The authors of a new study recently published in Trends in Hearing developed a deep neural network (DNN) based system capable of generating movies of a talking face from speech audio and a single face image. Their study sought to quantify the benefits that a DNN could provide in terms of speech comprehension in noise.
DEEP NEURAL NETWORK TRIALS
DNNs are machine learning systems that can perform several layers of computation to provide a synthetic visual listening aid. In this study, the authors masked target speech audio with signal to noise ratios (SNRs) of −9, −6, −3, and 0 dB and presented this audio to the study participants in three audio-visual (AV) stimulus conditions: 1) synthesized AV: audio with the synthesized talking face movie; 2) natural AV: audio with the original movie from the corpus; and 3) audio-only: audio with a static image of the talker. The study involved 10 participants aged 19 to 40. Participants listened to audio and typed the sentences they heard in each trial. There were 15 trials within each combination of AV and SNR for a total of 180 trials. The study authors quantified the participants data using keyword recognition.
RESULTS AND CONCLUSIONS
Test results showed that participant speech comprehension performance was the strongest in the natural AV condition, second highest in the synthesized AV condition, and, as expected, lowest in the audio-only condition. Although individual progress varied among subjects, every participant benefited in some degree from the synthetic AV stimulus.

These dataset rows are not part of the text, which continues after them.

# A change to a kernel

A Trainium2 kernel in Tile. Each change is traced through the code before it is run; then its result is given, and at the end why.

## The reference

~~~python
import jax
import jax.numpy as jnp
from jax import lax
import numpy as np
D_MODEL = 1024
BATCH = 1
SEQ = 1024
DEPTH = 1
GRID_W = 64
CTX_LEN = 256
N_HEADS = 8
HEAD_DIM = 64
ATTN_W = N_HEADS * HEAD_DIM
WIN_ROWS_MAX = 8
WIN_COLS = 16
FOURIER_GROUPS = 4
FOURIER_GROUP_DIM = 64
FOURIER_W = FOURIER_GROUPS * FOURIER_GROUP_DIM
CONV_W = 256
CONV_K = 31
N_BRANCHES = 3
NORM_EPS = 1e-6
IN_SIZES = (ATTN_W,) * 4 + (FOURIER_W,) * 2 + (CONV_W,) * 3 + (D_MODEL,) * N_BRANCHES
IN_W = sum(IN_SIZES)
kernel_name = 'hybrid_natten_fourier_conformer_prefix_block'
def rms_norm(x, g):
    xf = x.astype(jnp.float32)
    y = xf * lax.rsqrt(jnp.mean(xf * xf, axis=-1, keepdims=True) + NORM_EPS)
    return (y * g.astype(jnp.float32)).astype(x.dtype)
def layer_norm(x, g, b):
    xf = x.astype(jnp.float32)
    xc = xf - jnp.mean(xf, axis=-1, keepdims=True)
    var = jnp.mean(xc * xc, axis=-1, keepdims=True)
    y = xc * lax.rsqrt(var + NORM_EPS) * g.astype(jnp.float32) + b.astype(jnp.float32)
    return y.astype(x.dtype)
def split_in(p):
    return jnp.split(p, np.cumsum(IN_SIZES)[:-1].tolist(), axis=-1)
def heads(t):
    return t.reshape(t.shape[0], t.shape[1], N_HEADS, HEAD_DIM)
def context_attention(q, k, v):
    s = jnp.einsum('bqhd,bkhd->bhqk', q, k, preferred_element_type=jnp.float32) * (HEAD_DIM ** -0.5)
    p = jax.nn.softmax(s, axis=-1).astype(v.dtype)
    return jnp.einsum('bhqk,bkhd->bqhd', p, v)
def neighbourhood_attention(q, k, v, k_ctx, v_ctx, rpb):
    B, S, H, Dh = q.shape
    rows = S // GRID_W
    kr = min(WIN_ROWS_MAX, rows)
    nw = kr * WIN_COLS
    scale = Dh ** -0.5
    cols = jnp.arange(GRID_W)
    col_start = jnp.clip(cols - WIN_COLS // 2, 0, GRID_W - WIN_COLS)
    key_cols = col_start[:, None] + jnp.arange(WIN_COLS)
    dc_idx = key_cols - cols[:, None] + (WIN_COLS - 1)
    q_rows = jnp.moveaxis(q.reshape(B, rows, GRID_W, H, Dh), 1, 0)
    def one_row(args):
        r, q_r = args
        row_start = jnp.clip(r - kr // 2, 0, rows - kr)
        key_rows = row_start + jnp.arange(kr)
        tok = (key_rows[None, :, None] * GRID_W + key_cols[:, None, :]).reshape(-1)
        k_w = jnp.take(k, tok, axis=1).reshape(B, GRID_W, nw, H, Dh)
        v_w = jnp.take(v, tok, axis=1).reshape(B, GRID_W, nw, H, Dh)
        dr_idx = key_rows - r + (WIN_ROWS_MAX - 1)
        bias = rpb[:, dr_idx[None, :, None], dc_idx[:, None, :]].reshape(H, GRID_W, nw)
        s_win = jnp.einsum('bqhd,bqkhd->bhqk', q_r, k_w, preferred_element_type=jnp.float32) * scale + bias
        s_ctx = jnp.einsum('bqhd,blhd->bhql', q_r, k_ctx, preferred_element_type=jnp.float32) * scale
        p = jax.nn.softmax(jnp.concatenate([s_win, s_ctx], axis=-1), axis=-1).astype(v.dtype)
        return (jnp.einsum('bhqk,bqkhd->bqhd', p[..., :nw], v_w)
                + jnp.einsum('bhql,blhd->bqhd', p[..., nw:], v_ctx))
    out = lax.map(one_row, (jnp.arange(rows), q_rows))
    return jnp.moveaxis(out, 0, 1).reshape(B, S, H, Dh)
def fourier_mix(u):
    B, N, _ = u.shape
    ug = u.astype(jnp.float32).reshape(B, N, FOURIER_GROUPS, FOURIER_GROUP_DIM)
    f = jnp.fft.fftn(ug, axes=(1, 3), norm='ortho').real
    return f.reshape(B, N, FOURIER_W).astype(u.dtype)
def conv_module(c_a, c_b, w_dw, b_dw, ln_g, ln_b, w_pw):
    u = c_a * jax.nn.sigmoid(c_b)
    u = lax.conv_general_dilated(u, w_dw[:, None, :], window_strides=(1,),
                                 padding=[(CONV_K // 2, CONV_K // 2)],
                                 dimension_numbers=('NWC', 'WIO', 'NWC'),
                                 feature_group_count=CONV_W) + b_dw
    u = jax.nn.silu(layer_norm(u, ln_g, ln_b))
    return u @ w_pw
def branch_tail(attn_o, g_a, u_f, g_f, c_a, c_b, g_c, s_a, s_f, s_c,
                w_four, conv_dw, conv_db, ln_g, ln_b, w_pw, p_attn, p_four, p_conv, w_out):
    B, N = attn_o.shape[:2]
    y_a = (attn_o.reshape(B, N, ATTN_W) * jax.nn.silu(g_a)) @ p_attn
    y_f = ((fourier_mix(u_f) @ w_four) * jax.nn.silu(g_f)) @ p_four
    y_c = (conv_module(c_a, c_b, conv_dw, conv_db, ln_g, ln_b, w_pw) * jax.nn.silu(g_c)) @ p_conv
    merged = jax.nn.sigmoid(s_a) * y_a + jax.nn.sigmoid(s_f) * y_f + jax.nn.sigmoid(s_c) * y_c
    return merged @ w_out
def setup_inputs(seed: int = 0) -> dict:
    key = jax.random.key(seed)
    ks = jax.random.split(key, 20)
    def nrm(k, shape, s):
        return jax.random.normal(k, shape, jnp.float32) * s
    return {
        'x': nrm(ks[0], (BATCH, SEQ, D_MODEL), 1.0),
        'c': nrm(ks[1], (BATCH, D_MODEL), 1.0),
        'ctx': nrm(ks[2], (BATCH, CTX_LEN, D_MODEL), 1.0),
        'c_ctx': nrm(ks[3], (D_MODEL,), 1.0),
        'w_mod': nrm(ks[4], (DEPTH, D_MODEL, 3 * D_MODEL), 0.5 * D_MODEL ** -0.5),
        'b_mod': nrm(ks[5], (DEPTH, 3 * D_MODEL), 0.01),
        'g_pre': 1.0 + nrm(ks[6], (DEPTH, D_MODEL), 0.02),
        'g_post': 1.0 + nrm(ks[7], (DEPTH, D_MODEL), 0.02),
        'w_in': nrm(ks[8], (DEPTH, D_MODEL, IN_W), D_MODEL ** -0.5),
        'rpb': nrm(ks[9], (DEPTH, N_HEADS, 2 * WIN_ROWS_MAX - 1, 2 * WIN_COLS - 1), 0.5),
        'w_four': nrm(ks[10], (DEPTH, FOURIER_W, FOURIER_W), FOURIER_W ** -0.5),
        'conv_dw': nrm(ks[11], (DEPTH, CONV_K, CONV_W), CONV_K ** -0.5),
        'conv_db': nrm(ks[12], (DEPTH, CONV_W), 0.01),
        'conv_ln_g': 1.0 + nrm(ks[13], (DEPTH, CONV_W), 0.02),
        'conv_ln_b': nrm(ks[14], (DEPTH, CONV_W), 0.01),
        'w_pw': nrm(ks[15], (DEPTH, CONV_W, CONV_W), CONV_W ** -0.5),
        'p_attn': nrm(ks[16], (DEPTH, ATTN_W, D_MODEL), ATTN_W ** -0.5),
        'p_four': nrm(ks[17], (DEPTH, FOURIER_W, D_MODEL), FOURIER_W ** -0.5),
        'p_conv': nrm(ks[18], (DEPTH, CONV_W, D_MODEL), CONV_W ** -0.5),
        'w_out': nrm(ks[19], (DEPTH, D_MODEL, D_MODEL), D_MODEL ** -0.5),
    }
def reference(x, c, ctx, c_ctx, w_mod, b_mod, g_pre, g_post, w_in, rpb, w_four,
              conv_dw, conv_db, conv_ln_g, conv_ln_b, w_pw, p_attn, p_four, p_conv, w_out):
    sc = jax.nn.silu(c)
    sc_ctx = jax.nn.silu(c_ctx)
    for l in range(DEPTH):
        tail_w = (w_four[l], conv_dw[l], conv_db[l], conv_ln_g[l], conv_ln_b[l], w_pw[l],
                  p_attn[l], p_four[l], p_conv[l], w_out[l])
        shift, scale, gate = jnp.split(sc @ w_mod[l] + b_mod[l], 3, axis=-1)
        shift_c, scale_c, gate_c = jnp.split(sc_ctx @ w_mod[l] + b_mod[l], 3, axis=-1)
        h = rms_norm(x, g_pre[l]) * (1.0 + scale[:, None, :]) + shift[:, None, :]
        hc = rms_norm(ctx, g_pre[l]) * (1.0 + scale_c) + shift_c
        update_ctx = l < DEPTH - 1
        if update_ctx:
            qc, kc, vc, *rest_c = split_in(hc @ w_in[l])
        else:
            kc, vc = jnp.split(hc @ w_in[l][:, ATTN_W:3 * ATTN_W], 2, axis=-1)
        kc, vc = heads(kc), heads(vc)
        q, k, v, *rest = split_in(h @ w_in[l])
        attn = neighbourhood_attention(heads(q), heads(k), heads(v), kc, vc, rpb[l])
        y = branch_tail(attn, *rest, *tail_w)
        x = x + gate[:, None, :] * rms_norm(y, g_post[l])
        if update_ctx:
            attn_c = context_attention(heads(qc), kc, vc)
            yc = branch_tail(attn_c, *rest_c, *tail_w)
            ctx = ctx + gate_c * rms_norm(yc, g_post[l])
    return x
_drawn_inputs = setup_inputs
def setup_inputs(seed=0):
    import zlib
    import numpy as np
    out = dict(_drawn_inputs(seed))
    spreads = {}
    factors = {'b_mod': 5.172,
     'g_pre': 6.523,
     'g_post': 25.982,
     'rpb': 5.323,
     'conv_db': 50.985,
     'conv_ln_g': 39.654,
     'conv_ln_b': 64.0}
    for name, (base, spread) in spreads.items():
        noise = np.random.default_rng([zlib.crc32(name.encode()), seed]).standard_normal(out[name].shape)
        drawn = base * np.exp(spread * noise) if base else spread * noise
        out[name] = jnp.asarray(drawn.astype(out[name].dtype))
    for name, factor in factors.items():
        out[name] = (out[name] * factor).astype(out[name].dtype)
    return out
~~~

“Listeners’ performance on the experimental task showed that the synthesized face significantly improves speech comprehension compared to when only acoustical signals are present,” wrote the study authors. “The benefit was greatest when listening in low SNRs, with performance in the synthetic face condition falling approximately halfway between the audio-only and natural AV conditions.”

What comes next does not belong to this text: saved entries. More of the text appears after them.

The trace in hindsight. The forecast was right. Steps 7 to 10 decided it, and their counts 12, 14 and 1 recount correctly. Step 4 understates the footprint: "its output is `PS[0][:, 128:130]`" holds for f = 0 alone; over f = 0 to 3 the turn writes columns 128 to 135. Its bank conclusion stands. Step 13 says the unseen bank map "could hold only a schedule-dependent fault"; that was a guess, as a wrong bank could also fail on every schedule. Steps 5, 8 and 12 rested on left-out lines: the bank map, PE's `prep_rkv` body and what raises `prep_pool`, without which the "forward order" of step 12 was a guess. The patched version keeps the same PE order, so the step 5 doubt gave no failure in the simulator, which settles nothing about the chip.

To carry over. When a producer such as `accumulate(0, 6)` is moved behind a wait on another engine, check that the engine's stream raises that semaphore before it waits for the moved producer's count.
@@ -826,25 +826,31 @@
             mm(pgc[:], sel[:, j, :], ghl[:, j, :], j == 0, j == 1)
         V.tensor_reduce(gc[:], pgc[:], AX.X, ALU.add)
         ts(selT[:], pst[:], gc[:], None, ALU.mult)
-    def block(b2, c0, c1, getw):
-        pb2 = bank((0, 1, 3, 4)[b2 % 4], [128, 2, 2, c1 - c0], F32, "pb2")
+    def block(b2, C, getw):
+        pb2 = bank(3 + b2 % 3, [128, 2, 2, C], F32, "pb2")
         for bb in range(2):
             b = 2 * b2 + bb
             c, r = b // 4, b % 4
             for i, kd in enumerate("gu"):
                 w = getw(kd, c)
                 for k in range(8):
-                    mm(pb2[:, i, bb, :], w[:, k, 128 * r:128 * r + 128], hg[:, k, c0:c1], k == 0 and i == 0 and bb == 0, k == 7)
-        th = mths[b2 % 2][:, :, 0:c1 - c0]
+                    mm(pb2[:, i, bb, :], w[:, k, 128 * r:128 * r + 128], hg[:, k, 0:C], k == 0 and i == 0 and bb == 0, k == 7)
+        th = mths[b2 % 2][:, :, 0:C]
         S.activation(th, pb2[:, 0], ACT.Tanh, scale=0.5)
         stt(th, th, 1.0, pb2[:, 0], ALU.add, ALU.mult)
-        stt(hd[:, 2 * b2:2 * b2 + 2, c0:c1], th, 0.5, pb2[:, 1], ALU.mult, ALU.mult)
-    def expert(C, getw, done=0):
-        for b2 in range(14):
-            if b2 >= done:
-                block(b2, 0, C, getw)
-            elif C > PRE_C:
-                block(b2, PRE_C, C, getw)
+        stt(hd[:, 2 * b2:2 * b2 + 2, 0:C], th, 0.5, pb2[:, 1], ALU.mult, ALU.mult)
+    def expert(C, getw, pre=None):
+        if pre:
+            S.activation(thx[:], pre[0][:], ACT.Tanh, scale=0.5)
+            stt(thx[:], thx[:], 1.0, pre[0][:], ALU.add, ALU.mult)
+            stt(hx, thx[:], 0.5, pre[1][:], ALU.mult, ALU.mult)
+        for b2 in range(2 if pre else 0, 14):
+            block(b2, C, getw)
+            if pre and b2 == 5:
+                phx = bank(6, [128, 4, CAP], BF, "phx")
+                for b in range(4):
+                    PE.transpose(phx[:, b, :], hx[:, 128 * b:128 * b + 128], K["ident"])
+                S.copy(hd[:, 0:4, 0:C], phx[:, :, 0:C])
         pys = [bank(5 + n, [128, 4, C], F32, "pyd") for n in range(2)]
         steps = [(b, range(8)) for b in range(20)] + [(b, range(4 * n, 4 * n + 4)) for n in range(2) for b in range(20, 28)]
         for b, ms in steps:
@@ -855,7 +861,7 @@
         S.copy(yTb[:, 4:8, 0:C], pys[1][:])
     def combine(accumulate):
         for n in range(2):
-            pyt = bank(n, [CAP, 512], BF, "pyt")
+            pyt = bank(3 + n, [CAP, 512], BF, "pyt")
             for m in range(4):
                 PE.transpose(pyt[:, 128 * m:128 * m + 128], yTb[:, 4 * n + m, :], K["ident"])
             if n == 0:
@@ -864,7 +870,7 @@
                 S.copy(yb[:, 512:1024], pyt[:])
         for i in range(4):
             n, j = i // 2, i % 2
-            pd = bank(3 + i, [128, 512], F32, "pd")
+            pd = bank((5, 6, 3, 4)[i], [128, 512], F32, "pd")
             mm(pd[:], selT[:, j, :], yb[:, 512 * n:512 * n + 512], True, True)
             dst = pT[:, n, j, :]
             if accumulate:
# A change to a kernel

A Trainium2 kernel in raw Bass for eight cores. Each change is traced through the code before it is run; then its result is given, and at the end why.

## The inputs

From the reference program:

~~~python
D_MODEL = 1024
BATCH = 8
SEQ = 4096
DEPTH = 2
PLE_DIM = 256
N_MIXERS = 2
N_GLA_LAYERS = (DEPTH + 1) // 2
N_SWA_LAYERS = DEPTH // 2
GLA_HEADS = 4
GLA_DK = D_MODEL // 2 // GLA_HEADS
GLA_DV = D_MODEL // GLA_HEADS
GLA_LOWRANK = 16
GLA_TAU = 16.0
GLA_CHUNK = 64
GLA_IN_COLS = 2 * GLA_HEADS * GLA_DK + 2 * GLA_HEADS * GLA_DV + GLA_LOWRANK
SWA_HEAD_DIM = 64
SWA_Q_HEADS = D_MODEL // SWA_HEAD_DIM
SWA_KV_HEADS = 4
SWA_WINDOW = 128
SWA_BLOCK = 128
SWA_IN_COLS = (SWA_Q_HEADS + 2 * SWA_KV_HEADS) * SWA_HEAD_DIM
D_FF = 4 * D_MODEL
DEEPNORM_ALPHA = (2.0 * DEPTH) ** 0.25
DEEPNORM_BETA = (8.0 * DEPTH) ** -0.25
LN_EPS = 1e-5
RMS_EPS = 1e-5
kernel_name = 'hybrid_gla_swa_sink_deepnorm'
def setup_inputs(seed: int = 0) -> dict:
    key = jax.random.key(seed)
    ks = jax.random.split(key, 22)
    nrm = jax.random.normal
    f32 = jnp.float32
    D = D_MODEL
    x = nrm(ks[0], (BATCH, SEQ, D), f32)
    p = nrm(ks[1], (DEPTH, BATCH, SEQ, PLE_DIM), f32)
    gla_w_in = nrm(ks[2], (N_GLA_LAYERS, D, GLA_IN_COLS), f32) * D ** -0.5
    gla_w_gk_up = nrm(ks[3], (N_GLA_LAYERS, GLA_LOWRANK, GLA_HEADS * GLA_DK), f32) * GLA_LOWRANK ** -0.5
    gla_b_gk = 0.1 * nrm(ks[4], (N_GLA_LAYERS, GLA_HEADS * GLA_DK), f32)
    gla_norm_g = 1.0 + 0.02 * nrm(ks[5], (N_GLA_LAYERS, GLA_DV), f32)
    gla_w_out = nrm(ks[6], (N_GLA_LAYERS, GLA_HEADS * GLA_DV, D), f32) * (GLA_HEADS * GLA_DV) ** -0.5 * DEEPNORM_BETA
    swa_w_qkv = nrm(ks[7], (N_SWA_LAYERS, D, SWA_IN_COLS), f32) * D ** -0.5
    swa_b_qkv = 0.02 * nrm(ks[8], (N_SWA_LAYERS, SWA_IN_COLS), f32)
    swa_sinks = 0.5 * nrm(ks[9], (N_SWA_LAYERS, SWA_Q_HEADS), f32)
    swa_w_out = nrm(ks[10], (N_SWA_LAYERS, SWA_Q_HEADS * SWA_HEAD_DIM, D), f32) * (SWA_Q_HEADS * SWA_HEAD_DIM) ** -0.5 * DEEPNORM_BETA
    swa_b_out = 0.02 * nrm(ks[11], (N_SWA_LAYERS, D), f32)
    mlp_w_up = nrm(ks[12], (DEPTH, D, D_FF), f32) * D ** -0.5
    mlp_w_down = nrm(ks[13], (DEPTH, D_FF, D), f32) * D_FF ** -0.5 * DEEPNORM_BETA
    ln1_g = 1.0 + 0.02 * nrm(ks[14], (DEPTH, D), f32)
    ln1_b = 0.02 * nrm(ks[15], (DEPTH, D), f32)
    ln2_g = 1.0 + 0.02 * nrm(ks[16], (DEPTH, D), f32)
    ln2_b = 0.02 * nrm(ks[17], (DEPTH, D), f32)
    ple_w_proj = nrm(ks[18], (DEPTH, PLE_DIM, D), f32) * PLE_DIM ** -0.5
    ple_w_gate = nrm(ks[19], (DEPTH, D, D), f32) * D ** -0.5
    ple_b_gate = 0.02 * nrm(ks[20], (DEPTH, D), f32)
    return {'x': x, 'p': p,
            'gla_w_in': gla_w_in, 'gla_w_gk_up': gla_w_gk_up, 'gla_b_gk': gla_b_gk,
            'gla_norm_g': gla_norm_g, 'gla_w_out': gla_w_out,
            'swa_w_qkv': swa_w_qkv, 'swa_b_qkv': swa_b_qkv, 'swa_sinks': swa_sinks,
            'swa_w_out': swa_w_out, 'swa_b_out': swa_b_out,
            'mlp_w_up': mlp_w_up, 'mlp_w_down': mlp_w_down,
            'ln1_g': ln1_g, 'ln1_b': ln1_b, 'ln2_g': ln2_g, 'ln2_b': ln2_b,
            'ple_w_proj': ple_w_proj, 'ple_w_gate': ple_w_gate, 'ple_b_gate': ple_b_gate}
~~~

Results from the Trends in Hearing study support the hypothesis that a DNN-based model utilized a talking face can meaningfully enhance listening comprehension in noisy settings and could potentially become a visual hearing aid.
“This study demonstrates that in the absence of a natural visual stimulus, speech comprehension can be enhanced by a synthesized, realistic talking face that is generated purely from the acoustical signal using a DNN-based model,” concluded the authors.